Why one quarter? Because half of all
int
values are negative, and the
isOdd
method fails for all
negative odd values. It returns
false
when invoked on any negative value, whether even or odd.
This is a consequence of the definition of Java's remainder operator (
%
). It is defined to satisfy the
following identity for all
int
values
a
and all nonzero
int
values
b
:
(a / b) * b + (a % b) == a
In other words, if you divide
a
by
b
, multiply the result by
b
, and add the remainder, you are back
where you started [JLS 15.17.3]. This identity makes perfect sense, but in combination with Java's
truncating integer division operator [JLS 15.17.2], it implies that
when the remainder operation
returns a nonzero result, it has the same sign as its left operand.
The
isOdd
method and the definition of the term
odd
on which it was based both assume that all
remainders are positive.

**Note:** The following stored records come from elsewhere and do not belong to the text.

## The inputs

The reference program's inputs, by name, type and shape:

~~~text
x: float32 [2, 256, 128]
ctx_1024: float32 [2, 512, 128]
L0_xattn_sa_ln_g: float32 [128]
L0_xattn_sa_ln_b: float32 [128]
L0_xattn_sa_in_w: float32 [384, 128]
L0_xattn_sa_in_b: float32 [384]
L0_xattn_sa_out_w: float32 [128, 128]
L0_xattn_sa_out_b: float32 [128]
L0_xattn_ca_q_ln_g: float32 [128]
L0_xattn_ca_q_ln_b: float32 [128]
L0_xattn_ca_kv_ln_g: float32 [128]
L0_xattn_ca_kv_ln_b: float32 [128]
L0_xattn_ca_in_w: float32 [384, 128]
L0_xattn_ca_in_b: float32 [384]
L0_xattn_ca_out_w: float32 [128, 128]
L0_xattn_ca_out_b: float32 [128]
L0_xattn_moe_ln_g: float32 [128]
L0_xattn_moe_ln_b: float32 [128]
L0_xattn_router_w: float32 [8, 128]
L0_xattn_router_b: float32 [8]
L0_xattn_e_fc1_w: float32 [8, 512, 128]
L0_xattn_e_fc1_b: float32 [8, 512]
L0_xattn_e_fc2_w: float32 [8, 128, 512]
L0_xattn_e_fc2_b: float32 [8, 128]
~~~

Although this assumption makes sense for some kinds of division
[Boxing]
,
Java's remainder operation is perfectly matched to its integer division operation, which discards the
fractional part of its result.
When
i
is a negative odd number,
i % 2
is equal to
-1
rather than
1
, so the
isOdd
method
incorrectly returns
false
. To prevent this sort of surprise,
test that your methods behave properly
when passed negative, zero, and positive values for each numerical parameter.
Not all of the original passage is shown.